Unlike Pinker's Twitter/X account, which prevents most people from commenting, Pinker's YouTube channel does, so far, allow comments. And so I took the opportunity, at least until I'm censored, to point out that Pinker uses the term "heritability" incorrectly in his emission entitled Nature vs. Nature: What's More Impactful. Pinker says, flat-out:
The first law is that all behavioral traits are partly heritable. What does that mean? It means that some of the variation within a culture between one person and another what makes Jason different from Sam what makes Emily different from Jessica comes from differences in their genes.


Per the indispensable paper "The heritability fallacy" by David S. Moore and David Shenk, published in 2016: 

The term ‘heritability,’ as it is used today in human behavioral genetics, is one of the most misleading in the history of science. Contrary to popular belief, the measurable heritability of a trait does not tell us how ‘genetically inheritable’ that trait is. Further, it does not inform us about what causes a trait, the relative influence of genes in the development of a trait, or the relative influence of the environment in the development of a trait. Because we already know that genetic factors have significant influence on the development of all human traits, measures of heritability are of little value, except in very rare cases. We, therefore, suggest that continued use of the term does enormous damage to the public understanding of how human beings develop their individual traits and identities.

Pinker should know better than to use the term heritability that way, but I think he doesn't care, because, I am convinced, Pinker lacks all sense of shame. One of the reasons why Steven Pinker is the world's most annoying man.

In addition to misusing the term "heritability," notice how Pinker slips in "within a culture" right before "one person and another." I don't think this is a slip of the tongue. I think Pinker uses it deliberately here, because Pinker is a weasel.

That word "culture" is very important because of the claim - first widely disseminated by Patrick Moynihan, promoted by Pinker in his book "Better Angels..." and more recently promoted by Andrew Sullivan in conversation with Jon Stewart - that Black people in the United States have not thrived since the days of slavery due to their own faulty "culture."

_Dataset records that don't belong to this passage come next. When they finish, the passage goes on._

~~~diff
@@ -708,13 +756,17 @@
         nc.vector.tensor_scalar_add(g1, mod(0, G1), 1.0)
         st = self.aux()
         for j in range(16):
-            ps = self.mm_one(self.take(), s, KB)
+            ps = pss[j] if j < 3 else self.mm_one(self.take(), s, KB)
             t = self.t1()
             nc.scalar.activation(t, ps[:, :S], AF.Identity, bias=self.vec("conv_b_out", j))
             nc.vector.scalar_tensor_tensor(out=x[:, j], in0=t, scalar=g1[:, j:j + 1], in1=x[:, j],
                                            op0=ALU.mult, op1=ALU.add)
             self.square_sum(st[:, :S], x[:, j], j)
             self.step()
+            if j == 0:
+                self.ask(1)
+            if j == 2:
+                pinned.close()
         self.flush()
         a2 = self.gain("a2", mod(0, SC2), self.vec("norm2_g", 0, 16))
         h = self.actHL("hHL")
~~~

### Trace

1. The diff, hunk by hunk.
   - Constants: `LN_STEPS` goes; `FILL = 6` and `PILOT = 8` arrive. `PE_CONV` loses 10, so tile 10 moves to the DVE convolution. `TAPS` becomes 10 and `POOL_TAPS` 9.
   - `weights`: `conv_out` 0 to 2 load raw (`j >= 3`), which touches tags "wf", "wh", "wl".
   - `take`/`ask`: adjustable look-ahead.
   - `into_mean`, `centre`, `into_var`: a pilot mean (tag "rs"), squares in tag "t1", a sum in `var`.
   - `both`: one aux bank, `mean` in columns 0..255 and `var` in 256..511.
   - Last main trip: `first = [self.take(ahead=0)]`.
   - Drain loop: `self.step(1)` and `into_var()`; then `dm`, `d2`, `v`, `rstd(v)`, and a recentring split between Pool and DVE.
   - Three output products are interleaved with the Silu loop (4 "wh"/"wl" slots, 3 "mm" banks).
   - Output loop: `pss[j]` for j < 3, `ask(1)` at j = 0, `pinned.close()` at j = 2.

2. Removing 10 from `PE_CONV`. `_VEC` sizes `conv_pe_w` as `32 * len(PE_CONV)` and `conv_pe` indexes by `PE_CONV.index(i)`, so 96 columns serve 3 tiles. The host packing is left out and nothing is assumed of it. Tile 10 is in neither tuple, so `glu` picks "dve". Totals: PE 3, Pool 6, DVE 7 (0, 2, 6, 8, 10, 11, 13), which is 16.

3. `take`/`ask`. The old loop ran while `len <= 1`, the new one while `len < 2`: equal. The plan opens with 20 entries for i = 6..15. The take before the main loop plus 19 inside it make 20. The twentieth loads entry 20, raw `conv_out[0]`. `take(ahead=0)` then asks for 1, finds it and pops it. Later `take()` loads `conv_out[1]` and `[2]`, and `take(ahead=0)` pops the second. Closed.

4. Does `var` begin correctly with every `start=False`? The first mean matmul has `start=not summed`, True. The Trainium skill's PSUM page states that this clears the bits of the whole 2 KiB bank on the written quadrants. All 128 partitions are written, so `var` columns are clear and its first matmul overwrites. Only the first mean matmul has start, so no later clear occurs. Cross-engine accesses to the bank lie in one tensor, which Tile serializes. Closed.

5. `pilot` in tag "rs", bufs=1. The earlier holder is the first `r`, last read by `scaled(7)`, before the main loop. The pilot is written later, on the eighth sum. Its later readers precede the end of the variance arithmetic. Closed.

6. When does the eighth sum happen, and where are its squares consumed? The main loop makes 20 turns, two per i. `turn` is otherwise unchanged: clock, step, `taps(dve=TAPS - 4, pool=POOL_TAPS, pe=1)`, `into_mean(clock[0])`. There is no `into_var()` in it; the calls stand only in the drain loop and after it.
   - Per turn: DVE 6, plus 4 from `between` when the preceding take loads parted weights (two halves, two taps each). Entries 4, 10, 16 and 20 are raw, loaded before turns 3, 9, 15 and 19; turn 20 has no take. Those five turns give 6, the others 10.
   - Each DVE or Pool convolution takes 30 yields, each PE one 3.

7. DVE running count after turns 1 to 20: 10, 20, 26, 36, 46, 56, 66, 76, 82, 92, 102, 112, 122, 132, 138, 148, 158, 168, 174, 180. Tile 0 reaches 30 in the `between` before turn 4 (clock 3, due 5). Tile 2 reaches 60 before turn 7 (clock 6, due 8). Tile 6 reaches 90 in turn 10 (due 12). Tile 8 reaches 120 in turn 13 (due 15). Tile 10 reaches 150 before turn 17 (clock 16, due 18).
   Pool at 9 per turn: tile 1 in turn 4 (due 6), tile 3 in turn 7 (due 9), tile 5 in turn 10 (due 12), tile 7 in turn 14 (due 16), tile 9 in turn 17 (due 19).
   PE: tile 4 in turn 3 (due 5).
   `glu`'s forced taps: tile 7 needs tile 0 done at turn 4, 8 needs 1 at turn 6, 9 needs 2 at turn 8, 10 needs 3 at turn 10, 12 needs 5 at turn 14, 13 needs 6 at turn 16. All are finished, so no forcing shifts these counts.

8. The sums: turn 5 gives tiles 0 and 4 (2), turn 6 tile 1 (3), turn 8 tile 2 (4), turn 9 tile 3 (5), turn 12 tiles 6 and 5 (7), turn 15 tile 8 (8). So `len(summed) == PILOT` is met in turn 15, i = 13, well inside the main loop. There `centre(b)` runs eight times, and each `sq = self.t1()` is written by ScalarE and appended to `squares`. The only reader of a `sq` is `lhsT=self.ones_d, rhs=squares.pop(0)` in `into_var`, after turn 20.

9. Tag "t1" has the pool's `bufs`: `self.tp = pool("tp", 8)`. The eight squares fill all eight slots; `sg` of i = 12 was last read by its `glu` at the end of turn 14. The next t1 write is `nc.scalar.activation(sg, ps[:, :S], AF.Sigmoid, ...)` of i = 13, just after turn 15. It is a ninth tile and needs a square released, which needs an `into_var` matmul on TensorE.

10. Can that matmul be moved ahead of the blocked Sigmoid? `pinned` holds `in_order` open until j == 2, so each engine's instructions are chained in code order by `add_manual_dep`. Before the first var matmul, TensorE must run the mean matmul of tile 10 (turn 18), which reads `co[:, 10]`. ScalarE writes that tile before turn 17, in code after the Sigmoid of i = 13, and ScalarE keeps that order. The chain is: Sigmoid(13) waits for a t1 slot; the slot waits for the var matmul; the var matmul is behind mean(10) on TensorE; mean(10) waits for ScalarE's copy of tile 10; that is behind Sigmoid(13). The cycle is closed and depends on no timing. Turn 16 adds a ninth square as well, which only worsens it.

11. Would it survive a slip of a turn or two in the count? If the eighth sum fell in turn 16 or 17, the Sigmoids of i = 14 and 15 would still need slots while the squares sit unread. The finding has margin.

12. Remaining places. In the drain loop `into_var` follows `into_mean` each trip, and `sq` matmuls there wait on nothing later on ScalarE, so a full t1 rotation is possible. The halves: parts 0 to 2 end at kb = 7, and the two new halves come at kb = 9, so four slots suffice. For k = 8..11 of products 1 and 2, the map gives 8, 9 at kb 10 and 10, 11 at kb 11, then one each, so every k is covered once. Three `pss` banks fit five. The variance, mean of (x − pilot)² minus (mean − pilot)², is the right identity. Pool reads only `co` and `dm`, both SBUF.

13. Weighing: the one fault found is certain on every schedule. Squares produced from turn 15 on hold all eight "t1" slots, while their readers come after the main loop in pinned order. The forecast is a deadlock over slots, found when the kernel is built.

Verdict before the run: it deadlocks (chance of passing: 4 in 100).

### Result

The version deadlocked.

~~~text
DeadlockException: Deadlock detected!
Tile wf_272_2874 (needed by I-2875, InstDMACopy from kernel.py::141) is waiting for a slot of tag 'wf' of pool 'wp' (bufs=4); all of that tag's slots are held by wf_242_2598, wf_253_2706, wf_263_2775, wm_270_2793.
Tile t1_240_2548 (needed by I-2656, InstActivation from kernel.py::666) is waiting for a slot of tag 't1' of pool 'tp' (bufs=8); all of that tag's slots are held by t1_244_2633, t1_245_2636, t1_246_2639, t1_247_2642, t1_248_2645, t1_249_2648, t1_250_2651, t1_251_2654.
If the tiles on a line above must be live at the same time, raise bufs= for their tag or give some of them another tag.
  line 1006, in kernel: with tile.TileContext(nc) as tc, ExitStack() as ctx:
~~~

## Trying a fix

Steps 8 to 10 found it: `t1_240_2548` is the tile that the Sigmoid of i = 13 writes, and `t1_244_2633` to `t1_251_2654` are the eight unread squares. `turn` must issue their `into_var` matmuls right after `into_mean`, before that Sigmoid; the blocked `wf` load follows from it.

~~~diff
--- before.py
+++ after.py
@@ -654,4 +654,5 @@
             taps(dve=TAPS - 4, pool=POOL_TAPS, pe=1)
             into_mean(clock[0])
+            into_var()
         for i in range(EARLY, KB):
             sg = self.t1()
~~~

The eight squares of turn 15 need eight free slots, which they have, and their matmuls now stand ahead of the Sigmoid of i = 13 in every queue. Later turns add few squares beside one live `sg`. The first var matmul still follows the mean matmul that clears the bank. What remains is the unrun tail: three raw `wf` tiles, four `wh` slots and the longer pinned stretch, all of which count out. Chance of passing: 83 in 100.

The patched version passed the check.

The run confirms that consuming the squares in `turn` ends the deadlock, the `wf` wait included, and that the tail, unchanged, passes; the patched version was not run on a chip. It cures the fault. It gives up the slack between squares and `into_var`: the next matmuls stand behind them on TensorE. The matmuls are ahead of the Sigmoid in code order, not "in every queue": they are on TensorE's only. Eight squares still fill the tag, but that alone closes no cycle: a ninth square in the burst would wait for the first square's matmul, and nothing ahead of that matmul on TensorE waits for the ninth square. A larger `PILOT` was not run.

And here Pinker explicitly connects "culture" to genetics. 

Pinker is primarily a libertarian political operative, most recently aligning with the far right to attack Harvard. And his "scientific" claims are in service to his politics. Pinker has long pushed the idea, albeit subtly, that the only explanation for Black American failure to thrive is genetics

Because, like Steve Sailer, Pinker believes in race pseudoscience.